I think I have good manners. I say "yes, ma’am," I hold the door for old people, I don’t spit on sidewalks, and I don’t talk during movies. That’s just rude, and I’ve been raised to be polite. In general, I’m well-mannered. But, there’s one place where my manners go out the window. If you see me at an all-you-can-eat buffet, and they’re serving snow crab legs, you should expect me to be on my worst behavior.
I know it’s silly, forgetting my manners over a few spindly crab legs, but I can’t help it. I don’t go crazy over congealed salads or green beans. I only lose my senses when it comes to snow crab legs, and I know why.
While the menus say "all you can eat" what they really should say is "all you can fight for and grab." Snow crab is expensive, and the all-you-can-eateries must trickle out the legs or go broke. And there’s the problem. How can I be polite when I’m in a feeding frenzy? The answer is simple: It’s not possible.
If you see me dining, you’ll think you’re watching a nature show. There’ll always be a few of us alpha-eaters hovering near the kitchen. We feign interest in the ten-bean salad, but we’re really watching for a fresh bowl of snow crab legs. As soon as we see the arrival of fresh meat, the smarter of us will grab a set of the metal tongs you’re supposed to use to get your hot legs.
Now, possession of tongs doesn’t always mean you’ll get any crab legs. Since this is The South, and most of us have all our fingers, folks just reach into the bowl for the crab legs. But, tongs are made of metal, and fingers are made of flesh. Guess who backs off first? Like I said, it’s ugly and it’s brutal, but it’s all about supply and demand.
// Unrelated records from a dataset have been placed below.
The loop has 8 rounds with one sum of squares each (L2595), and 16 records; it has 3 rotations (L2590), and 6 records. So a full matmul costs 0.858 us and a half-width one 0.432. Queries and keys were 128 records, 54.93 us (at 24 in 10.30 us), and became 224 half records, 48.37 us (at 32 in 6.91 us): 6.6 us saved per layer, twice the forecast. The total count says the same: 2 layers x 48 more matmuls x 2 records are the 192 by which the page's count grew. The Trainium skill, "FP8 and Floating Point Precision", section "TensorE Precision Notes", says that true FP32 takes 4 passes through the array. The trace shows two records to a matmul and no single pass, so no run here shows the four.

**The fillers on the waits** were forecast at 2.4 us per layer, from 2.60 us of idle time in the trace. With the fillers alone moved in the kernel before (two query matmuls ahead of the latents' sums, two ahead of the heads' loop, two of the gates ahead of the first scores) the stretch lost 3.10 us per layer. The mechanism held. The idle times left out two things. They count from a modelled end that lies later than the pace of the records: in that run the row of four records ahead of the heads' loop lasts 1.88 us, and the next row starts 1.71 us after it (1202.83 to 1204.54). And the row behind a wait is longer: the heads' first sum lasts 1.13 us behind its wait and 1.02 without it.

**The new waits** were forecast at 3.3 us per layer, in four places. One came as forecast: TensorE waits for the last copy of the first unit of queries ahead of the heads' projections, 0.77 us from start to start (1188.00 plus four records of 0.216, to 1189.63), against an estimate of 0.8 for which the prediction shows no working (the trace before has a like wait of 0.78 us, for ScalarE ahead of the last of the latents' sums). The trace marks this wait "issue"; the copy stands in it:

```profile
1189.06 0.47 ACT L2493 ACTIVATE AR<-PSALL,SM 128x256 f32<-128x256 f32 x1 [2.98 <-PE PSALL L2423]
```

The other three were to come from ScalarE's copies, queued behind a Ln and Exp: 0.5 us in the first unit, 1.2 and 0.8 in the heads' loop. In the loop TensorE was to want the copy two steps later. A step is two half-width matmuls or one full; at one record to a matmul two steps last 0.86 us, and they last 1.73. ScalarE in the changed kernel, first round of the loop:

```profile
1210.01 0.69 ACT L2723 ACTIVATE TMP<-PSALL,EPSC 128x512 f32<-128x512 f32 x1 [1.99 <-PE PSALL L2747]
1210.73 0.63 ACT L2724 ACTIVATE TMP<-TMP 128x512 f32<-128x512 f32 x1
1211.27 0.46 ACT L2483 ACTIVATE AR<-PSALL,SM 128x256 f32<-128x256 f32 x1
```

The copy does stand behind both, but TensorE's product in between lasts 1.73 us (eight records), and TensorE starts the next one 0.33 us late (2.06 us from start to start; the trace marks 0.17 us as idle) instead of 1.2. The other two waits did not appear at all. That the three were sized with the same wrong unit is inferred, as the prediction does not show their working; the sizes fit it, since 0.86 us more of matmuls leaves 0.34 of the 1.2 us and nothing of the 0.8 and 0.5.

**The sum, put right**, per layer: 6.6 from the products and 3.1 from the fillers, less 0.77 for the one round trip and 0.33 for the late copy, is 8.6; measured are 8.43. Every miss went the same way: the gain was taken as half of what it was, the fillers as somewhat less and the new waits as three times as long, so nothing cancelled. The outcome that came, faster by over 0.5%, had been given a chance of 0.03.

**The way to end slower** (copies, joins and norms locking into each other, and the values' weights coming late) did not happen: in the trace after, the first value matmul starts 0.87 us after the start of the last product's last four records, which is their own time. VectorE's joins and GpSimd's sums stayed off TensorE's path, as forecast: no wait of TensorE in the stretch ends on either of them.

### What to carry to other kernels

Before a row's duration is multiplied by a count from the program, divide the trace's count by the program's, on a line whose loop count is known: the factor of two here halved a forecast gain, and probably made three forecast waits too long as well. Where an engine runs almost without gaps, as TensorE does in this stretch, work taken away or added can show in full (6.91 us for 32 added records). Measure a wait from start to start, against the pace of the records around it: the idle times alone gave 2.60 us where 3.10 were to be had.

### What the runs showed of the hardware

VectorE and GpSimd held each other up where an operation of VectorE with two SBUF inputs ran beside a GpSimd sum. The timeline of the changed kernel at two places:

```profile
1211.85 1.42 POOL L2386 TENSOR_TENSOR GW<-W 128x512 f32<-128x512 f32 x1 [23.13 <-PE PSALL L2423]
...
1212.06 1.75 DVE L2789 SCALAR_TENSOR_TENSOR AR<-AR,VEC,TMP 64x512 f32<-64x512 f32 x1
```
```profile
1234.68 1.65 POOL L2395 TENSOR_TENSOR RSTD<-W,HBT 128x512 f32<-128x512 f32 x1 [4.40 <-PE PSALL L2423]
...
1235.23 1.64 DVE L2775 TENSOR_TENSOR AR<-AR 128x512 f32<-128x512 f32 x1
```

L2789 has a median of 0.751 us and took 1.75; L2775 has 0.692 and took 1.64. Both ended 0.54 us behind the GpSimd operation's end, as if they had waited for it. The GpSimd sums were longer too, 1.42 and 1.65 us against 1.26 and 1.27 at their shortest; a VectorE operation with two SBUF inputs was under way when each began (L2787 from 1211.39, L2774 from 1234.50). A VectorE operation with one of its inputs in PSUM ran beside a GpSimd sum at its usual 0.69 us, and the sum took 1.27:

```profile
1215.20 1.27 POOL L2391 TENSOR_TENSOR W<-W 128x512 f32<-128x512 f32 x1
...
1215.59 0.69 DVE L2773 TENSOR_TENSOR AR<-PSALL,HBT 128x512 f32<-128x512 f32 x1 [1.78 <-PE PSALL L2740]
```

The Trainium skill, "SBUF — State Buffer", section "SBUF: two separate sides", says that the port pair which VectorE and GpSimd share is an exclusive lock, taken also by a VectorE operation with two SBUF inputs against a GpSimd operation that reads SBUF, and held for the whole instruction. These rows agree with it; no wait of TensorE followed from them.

As selfish as we sound, we alphas do share. After the "Got Tongs" (as we call ourselves in private) fill our plates, we allow the lesser "No Tongs" to feed. It’s positively primitive, but it’s the law of the jungle. OK maybe it’s just the law of the all-you-can-eat buffet on snow crab night. Either way, don’t expect me to say "yes, ma’am" on crab night, and please watch out for my tongs. You might need those fingers some day.